En tissant des images en noir et blanc de l’hôtel dans le passé, de la construction aux enfants patinant dehors, jusqu’au glamour d’une salle à manger bondée. Une grande partie de ce matériel est archivée (l’Intercontinental est un vrai hôtel à Vienne et n’est pas mort), dont certaines ont été améliorées par Solnicki. Ces scènes servent à fusionner le passé et le présent d’une manière qui convient au style impressionniste du film.

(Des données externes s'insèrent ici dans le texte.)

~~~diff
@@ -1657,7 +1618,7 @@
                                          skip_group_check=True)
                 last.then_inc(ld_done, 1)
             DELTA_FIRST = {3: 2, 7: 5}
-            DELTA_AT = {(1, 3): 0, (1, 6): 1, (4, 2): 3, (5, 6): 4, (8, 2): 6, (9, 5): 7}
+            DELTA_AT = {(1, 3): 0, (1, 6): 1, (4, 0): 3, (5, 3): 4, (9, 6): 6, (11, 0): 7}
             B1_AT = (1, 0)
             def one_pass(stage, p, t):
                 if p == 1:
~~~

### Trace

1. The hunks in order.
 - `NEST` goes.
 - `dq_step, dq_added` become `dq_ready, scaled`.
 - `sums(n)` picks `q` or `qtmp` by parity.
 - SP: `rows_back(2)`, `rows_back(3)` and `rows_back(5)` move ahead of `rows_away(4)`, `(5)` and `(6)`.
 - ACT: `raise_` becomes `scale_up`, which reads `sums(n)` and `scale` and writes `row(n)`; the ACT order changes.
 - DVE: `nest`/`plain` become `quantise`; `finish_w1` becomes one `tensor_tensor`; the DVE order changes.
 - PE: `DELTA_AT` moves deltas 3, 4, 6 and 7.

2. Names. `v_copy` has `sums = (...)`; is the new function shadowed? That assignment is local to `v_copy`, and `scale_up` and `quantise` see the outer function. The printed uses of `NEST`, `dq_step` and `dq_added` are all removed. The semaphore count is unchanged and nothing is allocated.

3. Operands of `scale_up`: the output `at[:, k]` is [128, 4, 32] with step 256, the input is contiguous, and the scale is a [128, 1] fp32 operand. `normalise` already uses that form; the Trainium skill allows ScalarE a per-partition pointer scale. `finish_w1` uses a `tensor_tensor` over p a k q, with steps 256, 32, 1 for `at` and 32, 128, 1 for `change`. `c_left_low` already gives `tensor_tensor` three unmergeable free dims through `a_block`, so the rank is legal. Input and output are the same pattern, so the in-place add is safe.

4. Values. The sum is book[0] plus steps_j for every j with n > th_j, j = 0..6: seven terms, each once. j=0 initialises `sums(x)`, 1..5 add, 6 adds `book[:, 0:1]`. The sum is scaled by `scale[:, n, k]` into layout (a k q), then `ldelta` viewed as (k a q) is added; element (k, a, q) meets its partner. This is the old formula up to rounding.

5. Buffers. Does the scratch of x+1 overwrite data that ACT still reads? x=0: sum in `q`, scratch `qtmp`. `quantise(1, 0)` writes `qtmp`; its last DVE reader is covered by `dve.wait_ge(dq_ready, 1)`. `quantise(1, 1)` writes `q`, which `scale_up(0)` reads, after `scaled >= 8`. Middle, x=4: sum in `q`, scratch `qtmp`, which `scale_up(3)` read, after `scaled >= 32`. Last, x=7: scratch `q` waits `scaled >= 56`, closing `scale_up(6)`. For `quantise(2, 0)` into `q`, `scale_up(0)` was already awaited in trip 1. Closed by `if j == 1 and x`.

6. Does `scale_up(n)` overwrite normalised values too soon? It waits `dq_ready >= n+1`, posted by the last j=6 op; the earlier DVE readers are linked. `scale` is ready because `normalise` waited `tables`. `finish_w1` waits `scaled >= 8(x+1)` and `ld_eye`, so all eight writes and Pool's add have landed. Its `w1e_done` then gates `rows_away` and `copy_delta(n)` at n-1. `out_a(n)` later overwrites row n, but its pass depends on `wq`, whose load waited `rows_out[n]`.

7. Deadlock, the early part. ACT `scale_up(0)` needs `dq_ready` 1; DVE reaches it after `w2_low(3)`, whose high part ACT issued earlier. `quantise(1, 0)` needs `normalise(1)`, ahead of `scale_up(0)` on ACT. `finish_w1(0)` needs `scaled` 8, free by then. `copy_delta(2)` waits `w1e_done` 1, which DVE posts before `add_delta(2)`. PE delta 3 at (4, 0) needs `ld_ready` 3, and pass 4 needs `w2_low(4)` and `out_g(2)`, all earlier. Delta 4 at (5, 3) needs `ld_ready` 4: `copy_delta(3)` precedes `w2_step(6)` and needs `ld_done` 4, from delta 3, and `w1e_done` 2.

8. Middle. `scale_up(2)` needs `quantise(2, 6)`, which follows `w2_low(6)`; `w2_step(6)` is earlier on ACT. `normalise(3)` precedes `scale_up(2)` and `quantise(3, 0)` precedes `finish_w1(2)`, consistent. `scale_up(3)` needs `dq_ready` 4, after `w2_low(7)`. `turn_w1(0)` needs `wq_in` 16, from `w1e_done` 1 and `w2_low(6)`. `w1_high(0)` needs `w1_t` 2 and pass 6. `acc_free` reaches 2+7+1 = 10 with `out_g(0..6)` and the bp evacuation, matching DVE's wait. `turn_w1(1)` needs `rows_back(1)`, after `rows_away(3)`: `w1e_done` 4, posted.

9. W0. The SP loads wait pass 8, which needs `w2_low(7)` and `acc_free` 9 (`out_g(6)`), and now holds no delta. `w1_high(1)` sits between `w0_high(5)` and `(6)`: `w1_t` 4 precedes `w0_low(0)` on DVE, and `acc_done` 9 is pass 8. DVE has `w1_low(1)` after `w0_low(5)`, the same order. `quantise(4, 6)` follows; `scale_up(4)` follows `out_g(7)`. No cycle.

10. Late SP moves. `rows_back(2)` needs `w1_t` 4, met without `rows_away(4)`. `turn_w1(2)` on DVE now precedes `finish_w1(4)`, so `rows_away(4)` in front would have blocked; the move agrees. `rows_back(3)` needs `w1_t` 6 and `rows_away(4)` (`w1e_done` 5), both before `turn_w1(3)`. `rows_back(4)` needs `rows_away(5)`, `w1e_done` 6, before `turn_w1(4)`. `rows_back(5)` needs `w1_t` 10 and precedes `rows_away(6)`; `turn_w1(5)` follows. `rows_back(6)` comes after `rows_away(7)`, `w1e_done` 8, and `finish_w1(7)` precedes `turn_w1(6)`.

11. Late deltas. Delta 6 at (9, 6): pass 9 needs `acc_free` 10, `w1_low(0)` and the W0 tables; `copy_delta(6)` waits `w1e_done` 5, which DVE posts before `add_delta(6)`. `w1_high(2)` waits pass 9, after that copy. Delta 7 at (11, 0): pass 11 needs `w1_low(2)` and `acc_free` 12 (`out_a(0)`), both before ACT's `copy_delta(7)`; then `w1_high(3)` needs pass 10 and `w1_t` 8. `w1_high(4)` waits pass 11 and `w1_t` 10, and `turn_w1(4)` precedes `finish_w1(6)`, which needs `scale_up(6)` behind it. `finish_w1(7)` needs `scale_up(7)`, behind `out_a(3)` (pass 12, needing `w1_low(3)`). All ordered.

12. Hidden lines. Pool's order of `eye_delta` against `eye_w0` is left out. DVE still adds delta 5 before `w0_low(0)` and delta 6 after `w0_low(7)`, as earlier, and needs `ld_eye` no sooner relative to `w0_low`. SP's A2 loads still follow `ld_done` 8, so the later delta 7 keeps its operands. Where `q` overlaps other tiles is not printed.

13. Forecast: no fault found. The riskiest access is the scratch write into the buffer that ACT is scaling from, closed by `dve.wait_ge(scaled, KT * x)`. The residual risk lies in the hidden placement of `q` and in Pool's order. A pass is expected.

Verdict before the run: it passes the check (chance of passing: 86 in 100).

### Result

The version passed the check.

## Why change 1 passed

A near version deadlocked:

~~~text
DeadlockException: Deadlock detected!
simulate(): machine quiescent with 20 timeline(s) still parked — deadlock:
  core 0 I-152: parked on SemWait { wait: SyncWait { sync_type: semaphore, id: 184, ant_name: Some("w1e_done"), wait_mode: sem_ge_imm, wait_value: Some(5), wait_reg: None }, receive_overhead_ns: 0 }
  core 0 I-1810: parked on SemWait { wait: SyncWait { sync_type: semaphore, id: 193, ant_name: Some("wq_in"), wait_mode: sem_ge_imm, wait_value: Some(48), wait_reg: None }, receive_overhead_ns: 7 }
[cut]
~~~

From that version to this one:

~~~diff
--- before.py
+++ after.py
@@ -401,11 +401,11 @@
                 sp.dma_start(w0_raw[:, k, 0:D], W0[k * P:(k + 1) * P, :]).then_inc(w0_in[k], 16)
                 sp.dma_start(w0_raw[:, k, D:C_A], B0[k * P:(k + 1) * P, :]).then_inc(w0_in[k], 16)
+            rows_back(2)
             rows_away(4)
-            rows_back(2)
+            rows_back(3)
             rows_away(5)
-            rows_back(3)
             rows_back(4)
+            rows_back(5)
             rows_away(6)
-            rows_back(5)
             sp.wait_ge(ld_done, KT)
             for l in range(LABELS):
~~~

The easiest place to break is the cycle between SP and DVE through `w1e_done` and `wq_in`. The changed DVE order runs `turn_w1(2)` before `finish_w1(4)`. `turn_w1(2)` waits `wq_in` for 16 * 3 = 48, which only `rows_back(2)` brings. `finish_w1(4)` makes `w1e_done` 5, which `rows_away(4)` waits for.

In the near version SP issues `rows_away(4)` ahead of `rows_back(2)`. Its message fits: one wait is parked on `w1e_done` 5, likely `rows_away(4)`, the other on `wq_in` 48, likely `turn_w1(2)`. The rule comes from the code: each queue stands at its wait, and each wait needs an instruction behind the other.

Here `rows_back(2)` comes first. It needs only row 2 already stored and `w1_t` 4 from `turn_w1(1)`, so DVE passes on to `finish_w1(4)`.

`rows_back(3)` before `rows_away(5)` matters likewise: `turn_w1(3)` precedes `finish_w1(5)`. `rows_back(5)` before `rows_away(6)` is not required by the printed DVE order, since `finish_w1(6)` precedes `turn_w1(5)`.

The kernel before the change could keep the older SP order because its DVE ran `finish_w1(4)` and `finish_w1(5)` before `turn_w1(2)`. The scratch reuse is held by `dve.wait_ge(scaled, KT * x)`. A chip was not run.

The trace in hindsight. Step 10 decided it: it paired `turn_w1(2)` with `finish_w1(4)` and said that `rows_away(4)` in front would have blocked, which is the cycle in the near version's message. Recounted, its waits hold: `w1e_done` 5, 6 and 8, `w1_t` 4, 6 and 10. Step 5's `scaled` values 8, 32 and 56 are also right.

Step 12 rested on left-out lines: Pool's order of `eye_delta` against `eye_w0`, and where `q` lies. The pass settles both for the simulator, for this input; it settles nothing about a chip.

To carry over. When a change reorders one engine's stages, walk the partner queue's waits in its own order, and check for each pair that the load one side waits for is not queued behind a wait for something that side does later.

Occasionnellement, certains membres du personnel de l’hôtel se tournent vers la caméra et annoncent leur nom et leur numéro de chambre, sans raison apparente, sauf pour nous faire savoir qu’ils sont là et probablement sur le point d’être déplacés. L’une de ces travailleuses est Lilly (Lilly Lindner), la fille de Lucius, qui a grandi dans l’hôtel mais y est beaucoup moins attachée que son père et prête à tourner la page. Dans une scène entre elle et Lucius, il exprime son inquiétude, regardant son bras et demandant si elle s’est à nouveau fait du mal. Mais là où un film traditionnel s’attarderait sur la dynamique familiale, The Souffleur laisse ces moments résonner et continue. À un moment, nous voyons des girafes. Qui sait pourquoi ?

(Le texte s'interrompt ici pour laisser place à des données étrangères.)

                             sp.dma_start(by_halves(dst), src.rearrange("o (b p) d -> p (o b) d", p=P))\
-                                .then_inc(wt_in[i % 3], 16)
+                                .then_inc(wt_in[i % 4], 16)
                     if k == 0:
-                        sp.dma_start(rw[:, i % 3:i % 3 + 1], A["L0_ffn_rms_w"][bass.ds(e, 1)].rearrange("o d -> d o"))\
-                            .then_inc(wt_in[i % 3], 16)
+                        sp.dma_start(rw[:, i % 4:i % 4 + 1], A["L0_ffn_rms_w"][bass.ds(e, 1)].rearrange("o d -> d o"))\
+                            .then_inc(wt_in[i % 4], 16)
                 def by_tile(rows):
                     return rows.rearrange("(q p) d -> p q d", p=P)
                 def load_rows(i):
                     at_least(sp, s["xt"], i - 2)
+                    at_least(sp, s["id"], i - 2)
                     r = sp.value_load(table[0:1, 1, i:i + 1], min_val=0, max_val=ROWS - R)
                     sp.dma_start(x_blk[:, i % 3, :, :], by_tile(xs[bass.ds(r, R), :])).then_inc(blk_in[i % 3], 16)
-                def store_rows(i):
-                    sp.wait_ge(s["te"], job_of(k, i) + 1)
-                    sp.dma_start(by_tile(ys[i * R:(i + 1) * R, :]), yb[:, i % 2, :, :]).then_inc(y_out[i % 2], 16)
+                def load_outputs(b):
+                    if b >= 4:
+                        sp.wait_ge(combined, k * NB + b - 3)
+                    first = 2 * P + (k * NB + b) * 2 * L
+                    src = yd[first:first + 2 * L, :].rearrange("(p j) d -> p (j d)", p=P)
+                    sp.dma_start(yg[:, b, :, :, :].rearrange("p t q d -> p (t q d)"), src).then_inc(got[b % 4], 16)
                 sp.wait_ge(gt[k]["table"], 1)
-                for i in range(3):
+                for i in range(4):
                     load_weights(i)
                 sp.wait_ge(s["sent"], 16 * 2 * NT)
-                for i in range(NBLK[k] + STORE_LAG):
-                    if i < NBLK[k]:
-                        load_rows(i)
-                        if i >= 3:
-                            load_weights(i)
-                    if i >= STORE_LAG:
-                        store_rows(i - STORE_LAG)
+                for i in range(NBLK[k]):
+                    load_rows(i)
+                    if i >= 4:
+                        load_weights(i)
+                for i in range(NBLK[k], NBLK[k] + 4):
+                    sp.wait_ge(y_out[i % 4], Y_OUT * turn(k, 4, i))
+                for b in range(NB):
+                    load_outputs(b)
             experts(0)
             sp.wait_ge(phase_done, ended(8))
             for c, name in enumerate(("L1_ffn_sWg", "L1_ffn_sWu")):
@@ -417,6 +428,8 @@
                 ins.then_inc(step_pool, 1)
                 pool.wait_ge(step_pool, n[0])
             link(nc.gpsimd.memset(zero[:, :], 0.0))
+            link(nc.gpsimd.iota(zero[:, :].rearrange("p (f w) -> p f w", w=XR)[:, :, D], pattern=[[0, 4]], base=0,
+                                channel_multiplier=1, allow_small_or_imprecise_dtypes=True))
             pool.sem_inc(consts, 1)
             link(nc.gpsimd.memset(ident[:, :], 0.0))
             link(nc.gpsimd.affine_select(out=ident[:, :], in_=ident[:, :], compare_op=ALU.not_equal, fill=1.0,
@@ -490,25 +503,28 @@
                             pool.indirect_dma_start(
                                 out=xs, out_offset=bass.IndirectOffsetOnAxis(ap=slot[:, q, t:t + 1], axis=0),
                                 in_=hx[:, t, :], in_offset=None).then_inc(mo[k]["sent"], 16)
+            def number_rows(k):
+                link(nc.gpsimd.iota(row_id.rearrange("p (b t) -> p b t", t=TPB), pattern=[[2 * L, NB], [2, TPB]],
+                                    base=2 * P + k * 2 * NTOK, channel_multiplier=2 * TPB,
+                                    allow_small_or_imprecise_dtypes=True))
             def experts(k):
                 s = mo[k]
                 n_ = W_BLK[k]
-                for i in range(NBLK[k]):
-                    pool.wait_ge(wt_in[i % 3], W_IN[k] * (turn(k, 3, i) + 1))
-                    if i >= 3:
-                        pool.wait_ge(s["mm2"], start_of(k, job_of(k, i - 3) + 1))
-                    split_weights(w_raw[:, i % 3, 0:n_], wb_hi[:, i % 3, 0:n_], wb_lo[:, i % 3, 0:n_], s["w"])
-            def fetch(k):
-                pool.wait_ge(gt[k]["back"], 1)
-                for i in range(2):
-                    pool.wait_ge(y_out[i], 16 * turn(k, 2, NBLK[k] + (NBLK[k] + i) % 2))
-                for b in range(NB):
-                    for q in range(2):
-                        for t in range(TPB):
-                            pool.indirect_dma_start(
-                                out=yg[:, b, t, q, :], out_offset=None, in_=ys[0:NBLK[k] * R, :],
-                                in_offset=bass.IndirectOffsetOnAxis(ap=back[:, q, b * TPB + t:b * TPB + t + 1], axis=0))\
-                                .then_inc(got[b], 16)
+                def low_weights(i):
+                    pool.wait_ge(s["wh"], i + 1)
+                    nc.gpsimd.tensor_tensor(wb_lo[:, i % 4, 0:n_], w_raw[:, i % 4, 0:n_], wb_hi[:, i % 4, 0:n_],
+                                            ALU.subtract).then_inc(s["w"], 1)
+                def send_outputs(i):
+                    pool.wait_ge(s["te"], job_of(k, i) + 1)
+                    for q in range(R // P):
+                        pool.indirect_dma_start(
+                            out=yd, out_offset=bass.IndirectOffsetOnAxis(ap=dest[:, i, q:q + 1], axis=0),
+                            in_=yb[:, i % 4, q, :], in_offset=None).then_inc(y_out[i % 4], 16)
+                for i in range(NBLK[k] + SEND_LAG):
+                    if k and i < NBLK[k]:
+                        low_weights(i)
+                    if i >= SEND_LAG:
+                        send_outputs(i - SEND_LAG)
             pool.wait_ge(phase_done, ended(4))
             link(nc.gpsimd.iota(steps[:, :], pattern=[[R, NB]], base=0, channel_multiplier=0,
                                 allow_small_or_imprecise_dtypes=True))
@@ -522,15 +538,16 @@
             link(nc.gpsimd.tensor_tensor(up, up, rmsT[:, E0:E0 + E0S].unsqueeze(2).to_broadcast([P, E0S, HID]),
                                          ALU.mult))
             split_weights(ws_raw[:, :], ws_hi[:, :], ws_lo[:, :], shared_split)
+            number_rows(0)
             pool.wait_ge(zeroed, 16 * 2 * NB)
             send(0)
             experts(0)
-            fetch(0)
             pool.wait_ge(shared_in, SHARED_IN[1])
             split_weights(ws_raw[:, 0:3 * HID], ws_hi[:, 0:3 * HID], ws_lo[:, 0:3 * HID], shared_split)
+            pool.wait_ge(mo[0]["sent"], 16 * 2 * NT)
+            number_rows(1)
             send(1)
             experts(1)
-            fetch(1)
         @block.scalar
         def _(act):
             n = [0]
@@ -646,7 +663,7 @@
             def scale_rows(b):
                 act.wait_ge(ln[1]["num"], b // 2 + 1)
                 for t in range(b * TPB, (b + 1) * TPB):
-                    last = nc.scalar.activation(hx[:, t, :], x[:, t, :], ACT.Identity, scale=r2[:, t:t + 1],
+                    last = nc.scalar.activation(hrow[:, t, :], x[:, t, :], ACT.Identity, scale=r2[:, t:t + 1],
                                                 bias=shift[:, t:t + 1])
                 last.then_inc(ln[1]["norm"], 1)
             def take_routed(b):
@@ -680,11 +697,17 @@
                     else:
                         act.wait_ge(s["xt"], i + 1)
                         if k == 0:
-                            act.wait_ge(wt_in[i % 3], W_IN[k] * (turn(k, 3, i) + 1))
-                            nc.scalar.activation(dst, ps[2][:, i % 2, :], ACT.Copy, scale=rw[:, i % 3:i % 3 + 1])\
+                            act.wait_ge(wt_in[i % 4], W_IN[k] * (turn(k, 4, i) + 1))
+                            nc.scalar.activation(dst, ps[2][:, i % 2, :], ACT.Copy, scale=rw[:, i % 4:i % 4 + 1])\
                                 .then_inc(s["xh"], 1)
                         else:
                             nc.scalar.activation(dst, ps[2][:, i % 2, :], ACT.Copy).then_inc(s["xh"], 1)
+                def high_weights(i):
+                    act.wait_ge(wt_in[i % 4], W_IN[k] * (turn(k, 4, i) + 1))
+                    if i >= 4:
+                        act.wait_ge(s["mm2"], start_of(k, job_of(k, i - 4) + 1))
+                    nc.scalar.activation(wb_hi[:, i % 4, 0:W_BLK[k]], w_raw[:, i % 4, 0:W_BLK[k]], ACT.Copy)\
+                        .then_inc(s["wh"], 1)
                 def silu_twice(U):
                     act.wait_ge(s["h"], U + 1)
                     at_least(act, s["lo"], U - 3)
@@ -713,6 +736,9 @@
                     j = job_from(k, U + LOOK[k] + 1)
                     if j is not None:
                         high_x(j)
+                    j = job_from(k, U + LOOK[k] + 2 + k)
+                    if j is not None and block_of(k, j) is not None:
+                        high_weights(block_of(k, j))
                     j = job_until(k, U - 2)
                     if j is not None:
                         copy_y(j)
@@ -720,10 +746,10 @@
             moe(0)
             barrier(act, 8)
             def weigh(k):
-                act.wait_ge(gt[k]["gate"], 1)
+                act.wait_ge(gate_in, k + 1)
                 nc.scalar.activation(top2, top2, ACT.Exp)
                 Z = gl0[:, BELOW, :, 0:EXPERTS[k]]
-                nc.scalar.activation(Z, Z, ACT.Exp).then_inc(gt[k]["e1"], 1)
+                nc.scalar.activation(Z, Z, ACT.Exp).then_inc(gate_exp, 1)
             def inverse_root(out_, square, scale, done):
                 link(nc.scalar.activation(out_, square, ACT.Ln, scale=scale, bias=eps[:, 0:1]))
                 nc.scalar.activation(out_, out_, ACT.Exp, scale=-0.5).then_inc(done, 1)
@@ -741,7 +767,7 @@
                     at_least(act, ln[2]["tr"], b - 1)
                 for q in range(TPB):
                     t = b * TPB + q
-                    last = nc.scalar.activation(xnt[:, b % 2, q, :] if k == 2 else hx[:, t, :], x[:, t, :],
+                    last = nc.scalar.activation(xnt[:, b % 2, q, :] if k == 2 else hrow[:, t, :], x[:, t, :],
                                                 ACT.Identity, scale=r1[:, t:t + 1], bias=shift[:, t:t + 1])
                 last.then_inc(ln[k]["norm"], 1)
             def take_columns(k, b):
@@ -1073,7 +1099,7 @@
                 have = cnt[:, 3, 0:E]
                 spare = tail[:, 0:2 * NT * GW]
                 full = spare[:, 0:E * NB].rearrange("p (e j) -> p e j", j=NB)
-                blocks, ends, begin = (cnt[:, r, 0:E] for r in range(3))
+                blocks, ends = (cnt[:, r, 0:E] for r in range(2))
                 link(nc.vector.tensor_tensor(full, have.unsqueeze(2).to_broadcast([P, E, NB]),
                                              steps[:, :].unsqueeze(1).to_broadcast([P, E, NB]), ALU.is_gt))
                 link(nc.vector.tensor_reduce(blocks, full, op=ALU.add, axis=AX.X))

Bien que Lucius passe beaucoup de temps à déambuler dans les couloirs et à vérifier la salle à manger de l’hôtel, il rencontre également le nouveau propriétaire, Facundo Ordoñez, un riche argentin joué par Solnicki. Étonnamment, ils entretiennent une relation cordiale. Et quand Ordoñez joue au tennis, Solnicki lui donne une énergie nerveuse élancée qui ajoute une touche d’humour.

Rien de drôle dans le titre humoristique du film, qui n’est qu’une image tirée par les cheveux. Un soufflé monte lentement dans le four au début, et Lucius et un autre membre du personnel débattent de la raison pour laquelle les soufflés du chef sont mauvais dernièrement. Le soufflé qui tombe comme symbole de l’hôtel en ruine est le genre de touche lourde avec laquelle Solnicki se permet rarement.

Plus souvent, les images sont évocatrices et visuellement saisissantes, filmées par Rui Poças, le directeur de la photographie qui travaille souvent avec Miguel Gomes, y compris sur le récent et visuellement frappant Grand Tour. Les scènes extérieures, en particulier, sont habilement composées, telles qu’une vue éloignée d’un pont avec la rivière s’écoulant en premier plan, ou l’éclat d’une flaque d’eau dans la rue la nuit. Solnicki aime souvent garder la caméra fixe, alors que les gens entrent et sortent du cadre.

The Souffleur dure une heure et 18 minutes, et est tout autant un poème de ton qu’une étude de personnage. Dafoe apporte du poids et de l’humanité, unissant ses fragments alors que Lucius décide de ce qu’il veut faire de son avenir. Il convient de rappeler que Dafoe a commencé sa carrière au théâtre en tant que membre du groupe d’avant-garde Wooster et comprend des histoires qui défient les récits conventionnels. Il est la personne idéale pour donner vie à ce petit film magnifiquement réalisé.